A hyperbola passes through the foci of the ellipse $$\frac{x^2}{25} + \frac{y^2}{16} = 1$$ and its transverse and conjugate axes coincide with major and minor axes of the ellipse, respectively. If the product of their eccentricities is one, then the equation of the hyperbola is:

For the ellipse $$\frac{x^2}{25} + \frac{y^2}{16} = 1$$, we have $$a = 5$$, $$b = 4$$. The eccentricity is $$e_1 = \sqrt{1 - \frac{16}{25}} = \frac{3}{5}$$, and the foci are at $$(\pm 3, 0)$$.

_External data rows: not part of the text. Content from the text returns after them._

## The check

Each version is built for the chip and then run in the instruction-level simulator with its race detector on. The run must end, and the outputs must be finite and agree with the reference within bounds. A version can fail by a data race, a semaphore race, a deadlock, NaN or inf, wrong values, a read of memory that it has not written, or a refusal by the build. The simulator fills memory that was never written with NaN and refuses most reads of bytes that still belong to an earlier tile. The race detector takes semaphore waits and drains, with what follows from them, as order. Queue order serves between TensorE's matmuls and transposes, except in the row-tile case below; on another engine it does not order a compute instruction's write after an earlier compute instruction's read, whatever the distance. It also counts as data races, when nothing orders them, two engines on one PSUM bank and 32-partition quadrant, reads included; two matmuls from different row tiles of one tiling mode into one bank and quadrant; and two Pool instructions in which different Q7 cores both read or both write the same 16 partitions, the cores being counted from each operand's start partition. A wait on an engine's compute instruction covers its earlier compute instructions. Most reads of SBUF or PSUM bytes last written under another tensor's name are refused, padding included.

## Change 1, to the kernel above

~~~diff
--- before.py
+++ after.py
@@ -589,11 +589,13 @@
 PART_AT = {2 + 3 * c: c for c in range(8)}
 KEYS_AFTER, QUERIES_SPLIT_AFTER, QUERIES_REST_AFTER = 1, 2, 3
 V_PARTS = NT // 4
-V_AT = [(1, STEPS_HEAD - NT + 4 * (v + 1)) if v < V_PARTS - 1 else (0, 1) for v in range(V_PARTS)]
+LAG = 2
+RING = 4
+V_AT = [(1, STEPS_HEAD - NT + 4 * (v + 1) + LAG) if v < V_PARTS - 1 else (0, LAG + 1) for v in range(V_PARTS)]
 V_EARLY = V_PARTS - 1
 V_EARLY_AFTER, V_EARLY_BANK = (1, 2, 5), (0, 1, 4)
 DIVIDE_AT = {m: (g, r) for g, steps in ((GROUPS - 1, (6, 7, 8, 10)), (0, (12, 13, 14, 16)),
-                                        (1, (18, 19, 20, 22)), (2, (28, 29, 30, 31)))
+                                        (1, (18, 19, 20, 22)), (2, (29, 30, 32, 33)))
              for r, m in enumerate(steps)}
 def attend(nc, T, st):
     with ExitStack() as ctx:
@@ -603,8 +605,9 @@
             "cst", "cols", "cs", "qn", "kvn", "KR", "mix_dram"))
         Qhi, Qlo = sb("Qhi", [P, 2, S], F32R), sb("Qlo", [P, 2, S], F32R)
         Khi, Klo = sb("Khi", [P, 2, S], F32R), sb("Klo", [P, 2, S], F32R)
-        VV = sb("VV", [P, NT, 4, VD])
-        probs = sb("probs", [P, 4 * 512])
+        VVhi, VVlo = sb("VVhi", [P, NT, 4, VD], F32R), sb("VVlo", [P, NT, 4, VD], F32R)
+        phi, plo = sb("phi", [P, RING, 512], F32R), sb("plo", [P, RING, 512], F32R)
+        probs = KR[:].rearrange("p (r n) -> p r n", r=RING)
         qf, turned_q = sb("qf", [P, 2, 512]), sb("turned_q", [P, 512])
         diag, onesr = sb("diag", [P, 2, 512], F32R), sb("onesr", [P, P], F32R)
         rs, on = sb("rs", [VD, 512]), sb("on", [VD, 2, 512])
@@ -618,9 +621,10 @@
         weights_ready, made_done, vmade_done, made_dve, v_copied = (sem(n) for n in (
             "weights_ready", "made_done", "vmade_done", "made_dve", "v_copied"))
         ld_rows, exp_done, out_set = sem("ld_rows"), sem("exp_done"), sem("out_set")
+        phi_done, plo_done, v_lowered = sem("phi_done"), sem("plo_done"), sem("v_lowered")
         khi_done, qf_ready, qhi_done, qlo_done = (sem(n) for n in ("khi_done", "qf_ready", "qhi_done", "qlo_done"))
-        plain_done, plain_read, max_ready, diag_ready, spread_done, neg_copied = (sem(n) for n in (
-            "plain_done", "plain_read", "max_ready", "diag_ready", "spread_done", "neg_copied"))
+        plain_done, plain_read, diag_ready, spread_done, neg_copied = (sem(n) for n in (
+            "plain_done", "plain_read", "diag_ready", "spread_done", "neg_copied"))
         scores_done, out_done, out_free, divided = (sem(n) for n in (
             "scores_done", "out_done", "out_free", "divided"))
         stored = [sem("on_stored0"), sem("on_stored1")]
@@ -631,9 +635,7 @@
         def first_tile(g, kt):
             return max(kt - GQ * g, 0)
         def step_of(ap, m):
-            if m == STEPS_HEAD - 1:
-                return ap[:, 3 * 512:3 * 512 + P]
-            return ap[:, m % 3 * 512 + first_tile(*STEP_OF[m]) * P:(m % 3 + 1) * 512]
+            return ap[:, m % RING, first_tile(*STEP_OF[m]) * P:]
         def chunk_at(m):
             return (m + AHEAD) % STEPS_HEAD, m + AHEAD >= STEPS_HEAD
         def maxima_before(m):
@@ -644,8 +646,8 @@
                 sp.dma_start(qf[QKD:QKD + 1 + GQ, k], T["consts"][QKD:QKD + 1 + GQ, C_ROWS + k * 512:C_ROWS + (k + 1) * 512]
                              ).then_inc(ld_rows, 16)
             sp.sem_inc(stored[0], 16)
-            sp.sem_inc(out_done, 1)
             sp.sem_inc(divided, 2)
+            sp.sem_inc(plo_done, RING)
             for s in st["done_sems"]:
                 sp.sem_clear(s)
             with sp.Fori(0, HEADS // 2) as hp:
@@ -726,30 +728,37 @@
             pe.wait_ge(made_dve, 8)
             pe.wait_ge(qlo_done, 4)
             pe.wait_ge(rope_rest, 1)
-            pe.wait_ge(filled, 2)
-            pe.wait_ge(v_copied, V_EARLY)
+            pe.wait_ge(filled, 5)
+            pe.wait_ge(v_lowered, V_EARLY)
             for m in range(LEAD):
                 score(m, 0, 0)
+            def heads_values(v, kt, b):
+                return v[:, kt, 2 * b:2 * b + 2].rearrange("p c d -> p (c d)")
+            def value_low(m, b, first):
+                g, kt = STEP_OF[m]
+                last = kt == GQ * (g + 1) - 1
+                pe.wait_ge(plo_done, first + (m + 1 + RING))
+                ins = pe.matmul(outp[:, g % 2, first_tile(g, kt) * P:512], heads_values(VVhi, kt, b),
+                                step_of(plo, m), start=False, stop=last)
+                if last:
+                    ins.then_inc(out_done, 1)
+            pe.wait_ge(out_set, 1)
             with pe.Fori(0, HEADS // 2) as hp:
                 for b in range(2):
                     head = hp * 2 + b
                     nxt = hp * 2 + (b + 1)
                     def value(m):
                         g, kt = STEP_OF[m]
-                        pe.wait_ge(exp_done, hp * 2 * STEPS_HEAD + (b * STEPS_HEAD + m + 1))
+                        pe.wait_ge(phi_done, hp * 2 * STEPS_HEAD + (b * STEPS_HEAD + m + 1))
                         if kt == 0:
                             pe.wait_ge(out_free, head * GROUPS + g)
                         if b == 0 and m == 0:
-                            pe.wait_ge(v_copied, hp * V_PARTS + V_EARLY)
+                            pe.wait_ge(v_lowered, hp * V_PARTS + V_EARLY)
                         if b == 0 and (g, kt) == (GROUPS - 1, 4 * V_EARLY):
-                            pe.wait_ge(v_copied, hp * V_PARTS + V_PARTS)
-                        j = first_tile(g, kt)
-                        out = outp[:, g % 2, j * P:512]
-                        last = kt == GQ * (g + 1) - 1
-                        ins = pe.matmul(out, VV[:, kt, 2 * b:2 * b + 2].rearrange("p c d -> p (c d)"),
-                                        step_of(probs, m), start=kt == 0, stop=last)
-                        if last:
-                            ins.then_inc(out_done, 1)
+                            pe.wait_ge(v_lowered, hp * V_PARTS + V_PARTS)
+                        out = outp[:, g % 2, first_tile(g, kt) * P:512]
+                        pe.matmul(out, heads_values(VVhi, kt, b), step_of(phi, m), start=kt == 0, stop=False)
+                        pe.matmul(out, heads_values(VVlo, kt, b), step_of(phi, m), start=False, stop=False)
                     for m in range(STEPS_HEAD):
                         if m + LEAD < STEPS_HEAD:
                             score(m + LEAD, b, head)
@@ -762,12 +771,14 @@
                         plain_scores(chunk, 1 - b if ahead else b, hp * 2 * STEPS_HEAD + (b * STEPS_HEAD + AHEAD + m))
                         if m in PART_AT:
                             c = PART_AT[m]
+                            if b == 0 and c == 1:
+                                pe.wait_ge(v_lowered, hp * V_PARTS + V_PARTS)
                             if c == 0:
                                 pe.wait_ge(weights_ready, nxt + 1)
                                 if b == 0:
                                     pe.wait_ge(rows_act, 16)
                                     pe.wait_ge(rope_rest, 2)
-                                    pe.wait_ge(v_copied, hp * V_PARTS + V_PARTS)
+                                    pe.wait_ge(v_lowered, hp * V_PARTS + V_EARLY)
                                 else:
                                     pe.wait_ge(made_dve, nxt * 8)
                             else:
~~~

Let the hyperbola be $$\frac{x^2}{A^2} - \frac{y^2}{B^2} = 1$$ with eccentricity $$e_2$$. Since the product of eccentricities is 1, we have $$e_1 \cdot e_2 = 1$$, giving $$e_2 = \frac{5}{3}$$.

The hyperbola passes through the foci of the ellipse, so substituting $$(3, 0)$$: $$\frac{9}{A^2} = 1$$, giving $$A^2 = 9$$.

For the hyperbola, $$B^2 = A^2(e_2^2 - 1) = 9\left(\frac{25}{9} - 1\right) = 9 \cdot \frac{16}{9} = 16$$.

Therefore, the equation of the hyperbola is $$\frac{x^2}{9} - \frac{y^2}{16} = 1$$.